Feb. 6, 2013 06:14

Lush Landscape

Travel through Luang Prabang for eco-minded tourism and religious traditions


5:31 a.m.

Through barely open eyes, we spy a silent, steady march of orange figures just below our window. An army of not-dead Kennys have come to visit us in our fuzzy dream state. But they’re not Kenny, and we’re not in South Park.


One Day Earlier

We find ourselves standing on a peninsula where the Khan and Mekong rivers meet, and thinking, “Weird, this kind of looks like Los Angeles.” Or at least, like a French-inspired outdoor mall somewhere in the county. But we remind ourselves that we’re in Southeast Asia, and this place—Luang Prabang—predates any tweener hangout by at least a hundred years.

Once the political capital of Laos, Luang Prabang now holds the more relaxed title of cultural capital. It is home to gold-leafed Buddhist wats (temples), traditional Lao stilt houses, teak-trimmed French colonial architecture, lush green landscape and some of the most laidback locals you will ever meet.

We start our day with an elephant ride just outside Luang Prabang. As a rule, elephants pressed into the service of man usually get a bum deal. But at the Elephant Village Sanctuary, abused pachyderms get a second life. As a bonus, local employees learn trade skills, and eco-minded tourists get a short ride atop nature’s Monster Truck of mammals.

After a 60-minute jungle stroll, during which our beloved elephant decided to tear her own route back to the village, we were transported by boat to the nearby Tad Sae waterfall. Now, we love waterfalls, but Tad Sae appeared strangely fake. It is a stepped limestone waterfall, but looks suspiciously like a theme park contractor decided to build foam pools for blue dye water.

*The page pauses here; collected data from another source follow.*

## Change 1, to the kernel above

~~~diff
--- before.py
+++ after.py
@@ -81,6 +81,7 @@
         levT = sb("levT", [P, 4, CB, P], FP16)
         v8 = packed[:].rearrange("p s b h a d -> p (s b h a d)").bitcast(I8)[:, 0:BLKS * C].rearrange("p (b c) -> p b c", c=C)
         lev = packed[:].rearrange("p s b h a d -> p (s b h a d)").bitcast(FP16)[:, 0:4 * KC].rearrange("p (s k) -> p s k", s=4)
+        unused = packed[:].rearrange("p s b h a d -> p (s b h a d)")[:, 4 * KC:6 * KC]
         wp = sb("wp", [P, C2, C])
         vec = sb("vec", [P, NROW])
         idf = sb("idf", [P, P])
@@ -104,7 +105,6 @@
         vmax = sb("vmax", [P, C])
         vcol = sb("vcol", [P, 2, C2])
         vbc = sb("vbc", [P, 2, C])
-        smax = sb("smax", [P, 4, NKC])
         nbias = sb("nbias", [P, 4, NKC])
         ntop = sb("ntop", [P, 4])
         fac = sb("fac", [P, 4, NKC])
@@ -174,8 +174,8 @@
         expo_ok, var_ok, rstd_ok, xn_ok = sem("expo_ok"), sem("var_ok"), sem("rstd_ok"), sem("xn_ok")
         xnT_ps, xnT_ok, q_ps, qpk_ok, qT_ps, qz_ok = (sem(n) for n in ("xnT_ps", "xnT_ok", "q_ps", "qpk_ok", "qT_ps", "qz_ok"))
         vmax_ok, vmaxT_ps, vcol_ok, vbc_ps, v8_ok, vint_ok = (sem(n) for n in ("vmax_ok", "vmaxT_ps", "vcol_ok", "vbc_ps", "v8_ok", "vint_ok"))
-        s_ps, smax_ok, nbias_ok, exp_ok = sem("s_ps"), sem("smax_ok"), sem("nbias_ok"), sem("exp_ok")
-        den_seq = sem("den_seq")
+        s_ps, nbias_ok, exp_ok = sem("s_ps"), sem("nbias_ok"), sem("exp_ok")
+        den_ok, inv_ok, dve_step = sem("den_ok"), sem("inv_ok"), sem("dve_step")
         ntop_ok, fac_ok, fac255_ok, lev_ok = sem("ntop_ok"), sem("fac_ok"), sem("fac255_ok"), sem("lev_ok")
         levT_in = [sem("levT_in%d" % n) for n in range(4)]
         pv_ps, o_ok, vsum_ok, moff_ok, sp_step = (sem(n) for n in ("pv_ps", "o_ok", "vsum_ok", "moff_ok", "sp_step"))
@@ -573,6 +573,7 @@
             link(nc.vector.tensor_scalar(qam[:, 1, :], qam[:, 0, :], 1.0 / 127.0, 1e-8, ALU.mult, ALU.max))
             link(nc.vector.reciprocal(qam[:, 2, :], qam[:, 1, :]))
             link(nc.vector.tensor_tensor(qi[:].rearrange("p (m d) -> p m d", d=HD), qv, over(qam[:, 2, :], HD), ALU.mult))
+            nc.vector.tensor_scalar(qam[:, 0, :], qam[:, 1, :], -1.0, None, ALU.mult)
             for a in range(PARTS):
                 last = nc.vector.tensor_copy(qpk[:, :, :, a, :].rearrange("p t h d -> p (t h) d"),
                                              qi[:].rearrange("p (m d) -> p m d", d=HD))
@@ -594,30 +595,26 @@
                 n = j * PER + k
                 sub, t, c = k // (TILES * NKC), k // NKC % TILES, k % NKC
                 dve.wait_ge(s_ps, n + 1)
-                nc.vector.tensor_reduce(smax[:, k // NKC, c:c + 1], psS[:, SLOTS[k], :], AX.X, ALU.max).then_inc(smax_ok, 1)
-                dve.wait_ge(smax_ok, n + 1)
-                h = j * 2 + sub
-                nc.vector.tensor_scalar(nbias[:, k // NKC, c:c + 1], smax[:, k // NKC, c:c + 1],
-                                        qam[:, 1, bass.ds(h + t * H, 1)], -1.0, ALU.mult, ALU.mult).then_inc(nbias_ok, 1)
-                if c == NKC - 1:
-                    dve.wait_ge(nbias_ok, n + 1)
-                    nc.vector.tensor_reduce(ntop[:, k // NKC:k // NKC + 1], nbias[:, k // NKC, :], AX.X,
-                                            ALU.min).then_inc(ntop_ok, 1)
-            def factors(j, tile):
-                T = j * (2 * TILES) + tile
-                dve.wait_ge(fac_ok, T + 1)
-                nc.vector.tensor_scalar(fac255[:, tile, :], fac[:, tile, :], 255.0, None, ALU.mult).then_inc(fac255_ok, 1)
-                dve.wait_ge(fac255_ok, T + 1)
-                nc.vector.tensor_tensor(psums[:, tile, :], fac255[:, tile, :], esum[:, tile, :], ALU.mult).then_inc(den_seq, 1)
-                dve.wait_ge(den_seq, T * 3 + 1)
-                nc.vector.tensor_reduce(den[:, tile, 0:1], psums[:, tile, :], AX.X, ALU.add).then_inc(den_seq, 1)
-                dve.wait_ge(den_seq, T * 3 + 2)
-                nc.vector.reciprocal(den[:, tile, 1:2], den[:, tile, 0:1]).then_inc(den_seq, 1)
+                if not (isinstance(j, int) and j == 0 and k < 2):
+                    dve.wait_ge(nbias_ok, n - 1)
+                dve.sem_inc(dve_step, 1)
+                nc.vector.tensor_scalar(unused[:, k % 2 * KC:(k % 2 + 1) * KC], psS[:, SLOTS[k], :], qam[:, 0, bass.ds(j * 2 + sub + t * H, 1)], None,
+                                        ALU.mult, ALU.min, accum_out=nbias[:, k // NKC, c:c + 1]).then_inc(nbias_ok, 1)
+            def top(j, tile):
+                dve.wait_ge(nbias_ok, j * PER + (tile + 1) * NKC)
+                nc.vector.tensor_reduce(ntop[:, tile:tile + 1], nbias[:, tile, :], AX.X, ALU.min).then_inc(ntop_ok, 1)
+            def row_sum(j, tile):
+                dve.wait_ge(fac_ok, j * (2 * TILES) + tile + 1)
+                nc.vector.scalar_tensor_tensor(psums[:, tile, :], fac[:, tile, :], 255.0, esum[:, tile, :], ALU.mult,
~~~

We were assured they were real, and then were promptly whisked back to Luang Prabang.

We dawdled the rest of the day away in prime tourist manner—wandering the quaint streets, practicing English with young Laos at Big Brother Mouse, getting wicked foot massages from steel-armed local women—until the night market finally opened.

The night market is the place to get all sorts of goodies: wax-lined paper parasols, Buddhist prints, “I Heart Beer Lao” T-shirts, whole fried fish on a stick and, of course, green stuff. Cannabis is readily available from tuk tuk and moto-taxi drivers, and is clearly wild grown. Quality is generally good, but seeds can be a problem.

On paper, Laotian law treats drug possession very seriously: possession of up to 22 pounds of marijuana is legally punishable by a maximum fine of US$2,500 and 10 years imprisonment. For quantities over 22 pounds, punishment is death. In reality, practicing discretion should keep you safe, and if not, a steep bribe should set you free.

Early the next morning, we witness an endless column of orange-clad monks shuffling quietly by our balcony. This is tak bat, or the Theravada Buddhist tradition of silent alms giving. Every morning, the monks leave their monastery, lined up with the most senior person in front, and travel along a set route through Luang Prabang, silently receiving small offerings of food—usually sticky rice—in their bowls. Through tak bat, the monks get their daily meal rations, and the givers earn merit (the religious karma kind, not the Boy Scout kind).

There are definitely rules: men can stand, but women must kneel or sit, and both must be respectfully lower than the monks; don’t wear shoes, shorts or tank tops; don’t touch the monks; and, for heaven’s sake, shut up. This is a silent tradition.

Rejuvenated by alms giving, awesome French baguettes and Laotian coffee, we rent a motorbike for the day. Our first stop is the Pak Ou caves, about an hour’s ride north and full of Buddha statues, followed by the Kuang Si waterfalls. These are the impressive big brother of the Tad Sae: larger pools, taller falls. You can even climb 200 feet to the top of the main cascade, stand in the rushing water and look over the edge. Yeah, we thought of death too.

Our day ended with a minor crash and a rushed repair job. We were certain our passports would be withheld . . . until we heard the singing. It was our motorbike vendor, happily buzzed on Beer Lao. Motorbike and passport were exchanged with a smile, and we watched him ride off, steady and loud, into the beautiful Lao night.